#### [Exercise input]
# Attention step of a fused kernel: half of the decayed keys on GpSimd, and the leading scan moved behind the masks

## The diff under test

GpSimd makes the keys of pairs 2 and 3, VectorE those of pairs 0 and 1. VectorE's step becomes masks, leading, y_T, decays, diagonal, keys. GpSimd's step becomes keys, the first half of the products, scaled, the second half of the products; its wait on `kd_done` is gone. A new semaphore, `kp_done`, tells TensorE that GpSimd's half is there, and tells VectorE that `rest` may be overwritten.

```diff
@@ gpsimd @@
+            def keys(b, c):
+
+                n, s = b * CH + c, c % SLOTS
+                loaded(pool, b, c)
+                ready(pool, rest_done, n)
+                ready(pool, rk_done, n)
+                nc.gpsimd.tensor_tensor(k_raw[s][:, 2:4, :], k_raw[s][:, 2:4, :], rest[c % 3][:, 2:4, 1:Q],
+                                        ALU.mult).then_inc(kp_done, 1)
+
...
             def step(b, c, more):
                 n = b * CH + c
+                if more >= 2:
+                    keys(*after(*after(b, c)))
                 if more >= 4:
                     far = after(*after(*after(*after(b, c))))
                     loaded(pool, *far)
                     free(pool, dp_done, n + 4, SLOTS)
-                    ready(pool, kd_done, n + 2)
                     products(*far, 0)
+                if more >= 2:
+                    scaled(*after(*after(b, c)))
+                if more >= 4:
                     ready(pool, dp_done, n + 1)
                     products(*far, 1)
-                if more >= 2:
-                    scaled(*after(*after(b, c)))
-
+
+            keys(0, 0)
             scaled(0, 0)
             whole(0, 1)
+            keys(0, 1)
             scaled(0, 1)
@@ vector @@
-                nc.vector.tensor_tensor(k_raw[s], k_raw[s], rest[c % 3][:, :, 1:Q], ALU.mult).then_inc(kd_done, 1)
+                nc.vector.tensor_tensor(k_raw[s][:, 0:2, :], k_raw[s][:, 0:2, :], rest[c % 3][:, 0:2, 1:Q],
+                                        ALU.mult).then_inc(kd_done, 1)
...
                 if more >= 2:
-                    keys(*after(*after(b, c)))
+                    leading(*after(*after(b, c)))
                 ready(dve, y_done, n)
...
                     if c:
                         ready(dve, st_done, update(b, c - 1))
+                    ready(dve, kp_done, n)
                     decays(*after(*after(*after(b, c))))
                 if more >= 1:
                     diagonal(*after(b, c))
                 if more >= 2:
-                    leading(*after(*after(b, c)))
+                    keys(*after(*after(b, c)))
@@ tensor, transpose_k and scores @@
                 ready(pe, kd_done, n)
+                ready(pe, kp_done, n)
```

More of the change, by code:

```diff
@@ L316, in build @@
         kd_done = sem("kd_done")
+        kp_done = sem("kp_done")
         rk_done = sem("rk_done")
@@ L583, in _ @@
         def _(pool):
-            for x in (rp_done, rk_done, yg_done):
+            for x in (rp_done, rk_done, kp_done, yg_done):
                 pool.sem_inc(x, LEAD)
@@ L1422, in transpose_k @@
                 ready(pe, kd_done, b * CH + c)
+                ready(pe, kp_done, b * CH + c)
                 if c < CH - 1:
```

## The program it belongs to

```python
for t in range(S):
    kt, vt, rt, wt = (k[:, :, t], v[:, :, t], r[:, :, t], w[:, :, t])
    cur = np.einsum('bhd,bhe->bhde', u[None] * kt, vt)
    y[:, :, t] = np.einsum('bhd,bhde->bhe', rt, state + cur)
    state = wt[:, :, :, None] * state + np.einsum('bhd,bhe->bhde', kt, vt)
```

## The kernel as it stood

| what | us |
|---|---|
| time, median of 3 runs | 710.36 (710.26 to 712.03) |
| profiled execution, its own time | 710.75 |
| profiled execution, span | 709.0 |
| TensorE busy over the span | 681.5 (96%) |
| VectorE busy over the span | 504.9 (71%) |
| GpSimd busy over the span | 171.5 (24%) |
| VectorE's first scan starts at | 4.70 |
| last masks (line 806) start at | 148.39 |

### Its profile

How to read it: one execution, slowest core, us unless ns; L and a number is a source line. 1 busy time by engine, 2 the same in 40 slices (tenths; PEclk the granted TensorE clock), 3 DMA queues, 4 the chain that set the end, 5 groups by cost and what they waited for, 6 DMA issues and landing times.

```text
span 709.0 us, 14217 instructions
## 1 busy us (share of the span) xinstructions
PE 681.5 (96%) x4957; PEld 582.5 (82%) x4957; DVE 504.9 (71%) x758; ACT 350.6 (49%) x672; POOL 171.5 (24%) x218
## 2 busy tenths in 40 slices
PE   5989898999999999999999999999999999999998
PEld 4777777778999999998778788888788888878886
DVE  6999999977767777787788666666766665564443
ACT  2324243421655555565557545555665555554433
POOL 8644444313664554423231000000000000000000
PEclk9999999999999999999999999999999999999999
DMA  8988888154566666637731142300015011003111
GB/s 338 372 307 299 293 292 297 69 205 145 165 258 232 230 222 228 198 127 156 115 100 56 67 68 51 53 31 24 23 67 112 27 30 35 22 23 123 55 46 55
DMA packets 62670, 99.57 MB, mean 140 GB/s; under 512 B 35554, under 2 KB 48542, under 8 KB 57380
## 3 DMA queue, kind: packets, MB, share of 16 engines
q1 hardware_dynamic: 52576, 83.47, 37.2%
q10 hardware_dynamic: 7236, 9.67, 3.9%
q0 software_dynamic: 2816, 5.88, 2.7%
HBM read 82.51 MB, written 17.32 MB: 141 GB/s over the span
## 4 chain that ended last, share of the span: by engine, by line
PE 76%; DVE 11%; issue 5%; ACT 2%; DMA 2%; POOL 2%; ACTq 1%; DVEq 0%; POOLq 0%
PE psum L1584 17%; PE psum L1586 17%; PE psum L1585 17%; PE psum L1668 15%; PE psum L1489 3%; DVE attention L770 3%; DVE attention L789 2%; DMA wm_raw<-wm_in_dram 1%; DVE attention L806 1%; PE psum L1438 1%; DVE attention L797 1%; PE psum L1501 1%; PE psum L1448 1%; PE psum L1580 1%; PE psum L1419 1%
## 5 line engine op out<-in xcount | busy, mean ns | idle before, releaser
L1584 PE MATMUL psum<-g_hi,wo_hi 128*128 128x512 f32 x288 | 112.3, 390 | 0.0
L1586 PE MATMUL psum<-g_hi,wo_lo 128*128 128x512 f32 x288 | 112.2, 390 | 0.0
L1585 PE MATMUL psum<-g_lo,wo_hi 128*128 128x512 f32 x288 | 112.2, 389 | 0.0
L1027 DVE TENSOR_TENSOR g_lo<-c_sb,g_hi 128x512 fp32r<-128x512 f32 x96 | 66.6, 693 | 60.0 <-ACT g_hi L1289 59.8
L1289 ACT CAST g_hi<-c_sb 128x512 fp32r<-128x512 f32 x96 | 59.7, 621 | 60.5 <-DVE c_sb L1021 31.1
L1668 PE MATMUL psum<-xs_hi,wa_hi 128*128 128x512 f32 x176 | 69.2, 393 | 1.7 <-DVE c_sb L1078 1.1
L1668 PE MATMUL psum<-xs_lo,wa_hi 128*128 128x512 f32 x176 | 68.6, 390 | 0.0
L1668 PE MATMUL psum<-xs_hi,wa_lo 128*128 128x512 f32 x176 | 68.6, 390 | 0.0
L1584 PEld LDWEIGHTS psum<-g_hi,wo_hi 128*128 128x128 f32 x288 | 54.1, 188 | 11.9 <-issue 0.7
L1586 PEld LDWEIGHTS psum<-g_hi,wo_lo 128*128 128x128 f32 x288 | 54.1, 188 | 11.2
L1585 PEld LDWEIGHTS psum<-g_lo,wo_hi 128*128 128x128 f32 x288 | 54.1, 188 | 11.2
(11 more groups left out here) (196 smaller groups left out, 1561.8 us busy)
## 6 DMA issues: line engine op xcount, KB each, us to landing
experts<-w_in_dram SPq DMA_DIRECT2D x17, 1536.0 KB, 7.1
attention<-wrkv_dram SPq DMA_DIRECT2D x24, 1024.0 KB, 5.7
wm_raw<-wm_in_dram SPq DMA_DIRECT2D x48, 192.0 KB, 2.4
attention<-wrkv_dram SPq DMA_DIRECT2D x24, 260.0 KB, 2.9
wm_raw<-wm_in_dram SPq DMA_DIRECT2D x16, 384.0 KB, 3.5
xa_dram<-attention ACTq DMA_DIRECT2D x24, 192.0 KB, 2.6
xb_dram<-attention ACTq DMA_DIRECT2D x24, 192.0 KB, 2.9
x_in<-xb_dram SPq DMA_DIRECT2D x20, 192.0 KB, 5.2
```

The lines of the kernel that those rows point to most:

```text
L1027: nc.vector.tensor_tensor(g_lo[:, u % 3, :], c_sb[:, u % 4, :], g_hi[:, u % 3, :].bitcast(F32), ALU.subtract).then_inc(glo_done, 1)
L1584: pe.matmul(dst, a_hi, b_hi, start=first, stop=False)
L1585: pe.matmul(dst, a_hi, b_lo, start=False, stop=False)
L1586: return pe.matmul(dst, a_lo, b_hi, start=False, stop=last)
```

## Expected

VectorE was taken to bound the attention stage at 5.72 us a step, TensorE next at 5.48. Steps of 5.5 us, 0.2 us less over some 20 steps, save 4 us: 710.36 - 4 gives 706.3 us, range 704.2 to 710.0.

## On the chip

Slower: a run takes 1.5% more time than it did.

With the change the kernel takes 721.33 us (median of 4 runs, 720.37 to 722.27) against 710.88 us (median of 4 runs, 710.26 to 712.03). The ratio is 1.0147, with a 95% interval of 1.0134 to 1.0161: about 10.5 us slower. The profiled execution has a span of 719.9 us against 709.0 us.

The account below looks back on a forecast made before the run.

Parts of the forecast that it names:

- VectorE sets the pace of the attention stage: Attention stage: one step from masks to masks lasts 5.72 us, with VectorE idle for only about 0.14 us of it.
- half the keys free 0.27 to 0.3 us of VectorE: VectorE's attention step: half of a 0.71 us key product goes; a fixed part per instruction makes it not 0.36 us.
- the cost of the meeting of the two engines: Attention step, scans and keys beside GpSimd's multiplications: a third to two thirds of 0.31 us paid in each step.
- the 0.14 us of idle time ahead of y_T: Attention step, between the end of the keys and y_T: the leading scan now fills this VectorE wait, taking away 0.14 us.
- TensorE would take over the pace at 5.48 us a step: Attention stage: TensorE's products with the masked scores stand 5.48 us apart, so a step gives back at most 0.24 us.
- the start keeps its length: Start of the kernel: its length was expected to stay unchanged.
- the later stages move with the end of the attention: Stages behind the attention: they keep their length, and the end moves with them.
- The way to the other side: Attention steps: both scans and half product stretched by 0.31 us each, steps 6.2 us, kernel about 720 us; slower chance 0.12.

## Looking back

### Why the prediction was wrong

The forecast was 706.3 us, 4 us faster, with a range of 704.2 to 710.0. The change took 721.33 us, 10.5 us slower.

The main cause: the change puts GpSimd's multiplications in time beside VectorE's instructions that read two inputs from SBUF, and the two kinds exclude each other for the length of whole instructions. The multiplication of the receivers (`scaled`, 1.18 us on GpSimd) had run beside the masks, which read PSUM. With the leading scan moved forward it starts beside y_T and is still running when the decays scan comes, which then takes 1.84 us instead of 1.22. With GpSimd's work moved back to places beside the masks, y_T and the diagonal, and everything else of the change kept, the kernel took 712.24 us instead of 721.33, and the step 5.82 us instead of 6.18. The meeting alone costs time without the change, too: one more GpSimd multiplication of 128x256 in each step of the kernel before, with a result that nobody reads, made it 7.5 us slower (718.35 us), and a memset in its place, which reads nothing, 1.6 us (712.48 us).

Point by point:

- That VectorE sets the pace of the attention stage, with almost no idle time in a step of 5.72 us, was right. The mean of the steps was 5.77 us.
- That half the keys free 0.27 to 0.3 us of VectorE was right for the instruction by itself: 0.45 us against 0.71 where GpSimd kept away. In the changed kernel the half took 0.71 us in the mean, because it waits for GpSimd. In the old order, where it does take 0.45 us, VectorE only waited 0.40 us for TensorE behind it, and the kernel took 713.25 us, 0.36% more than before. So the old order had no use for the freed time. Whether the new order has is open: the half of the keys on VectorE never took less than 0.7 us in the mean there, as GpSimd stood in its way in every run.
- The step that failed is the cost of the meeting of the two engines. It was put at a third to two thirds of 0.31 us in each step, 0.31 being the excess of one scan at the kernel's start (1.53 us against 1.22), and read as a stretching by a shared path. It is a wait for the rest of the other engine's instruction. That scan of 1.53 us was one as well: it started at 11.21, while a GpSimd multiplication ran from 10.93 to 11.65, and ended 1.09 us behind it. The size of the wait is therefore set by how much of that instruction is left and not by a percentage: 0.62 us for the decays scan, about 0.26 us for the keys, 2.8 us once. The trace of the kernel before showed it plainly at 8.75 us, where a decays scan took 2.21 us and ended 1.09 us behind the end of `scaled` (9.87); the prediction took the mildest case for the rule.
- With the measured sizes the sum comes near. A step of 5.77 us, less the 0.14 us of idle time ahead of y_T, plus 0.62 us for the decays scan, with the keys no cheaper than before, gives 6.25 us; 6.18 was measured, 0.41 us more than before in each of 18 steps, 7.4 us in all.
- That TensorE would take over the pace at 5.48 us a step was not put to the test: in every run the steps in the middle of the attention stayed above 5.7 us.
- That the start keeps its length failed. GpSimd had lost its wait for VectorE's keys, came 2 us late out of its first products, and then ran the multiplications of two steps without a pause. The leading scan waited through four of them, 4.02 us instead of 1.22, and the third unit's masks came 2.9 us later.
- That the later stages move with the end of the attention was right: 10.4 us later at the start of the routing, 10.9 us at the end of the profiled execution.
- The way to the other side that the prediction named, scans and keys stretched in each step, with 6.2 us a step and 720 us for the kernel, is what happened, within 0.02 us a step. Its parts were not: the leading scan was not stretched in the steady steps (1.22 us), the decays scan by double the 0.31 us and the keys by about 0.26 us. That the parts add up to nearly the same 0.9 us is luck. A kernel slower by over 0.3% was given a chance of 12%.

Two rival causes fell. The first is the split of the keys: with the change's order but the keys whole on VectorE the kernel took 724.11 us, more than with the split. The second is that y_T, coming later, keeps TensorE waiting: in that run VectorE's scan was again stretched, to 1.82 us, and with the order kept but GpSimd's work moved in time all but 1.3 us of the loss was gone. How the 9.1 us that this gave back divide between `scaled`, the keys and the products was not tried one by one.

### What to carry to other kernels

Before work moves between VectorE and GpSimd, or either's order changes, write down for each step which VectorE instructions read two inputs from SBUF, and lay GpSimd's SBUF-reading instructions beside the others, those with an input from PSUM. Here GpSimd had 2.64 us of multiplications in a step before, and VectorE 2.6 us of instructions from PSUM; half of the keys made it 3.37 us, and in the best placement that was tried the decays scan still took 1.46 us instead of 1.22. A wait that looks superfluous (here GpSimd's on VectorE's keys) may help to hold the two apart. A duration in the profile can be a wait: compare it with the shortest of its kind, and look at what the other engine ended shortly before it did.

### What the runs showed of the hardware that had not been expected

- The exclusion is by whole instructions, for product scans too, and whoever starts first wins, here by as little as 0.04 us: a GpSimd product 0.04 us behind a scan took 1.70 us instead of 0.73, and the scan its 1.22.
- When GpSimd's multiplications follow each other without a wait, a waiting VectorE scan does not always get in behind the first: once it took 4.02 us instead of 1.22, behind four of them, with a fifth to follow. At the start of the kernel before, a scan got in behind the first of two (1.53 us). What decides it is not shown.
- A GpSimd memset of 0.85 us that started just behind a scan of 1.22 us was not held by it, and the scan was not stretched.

#### [Activity]
Gather up, from the records above, each line where the word "busy" appears.

#### [Written answer]
| TensorE busy over the span | 681.5 (96%) |
| VectorE busy over the span | 504.9 (71%) |
| GpSimd busy over the span | 171.5 (24%) |
How to read it: one execution, slowest core, us unless ns; L and a number is a source line. 1 busy time by engine, 2 the same in 40 slices (tenths; PEclk the granted TensorE clock), 3 DMA queues, 4 the chain that set the end, 5 groups by cost and what they waited for, 6 DMA issues and landing times.
## 1 busy us (share of the span) xinstructions
## 2 busy tenths in 40 slices
## 5 line engine op out<-in xcount | busy, mean ns | idle before, releaser
(11 more groups left out here) (196 smaller groups left out, 1561.8 us busy)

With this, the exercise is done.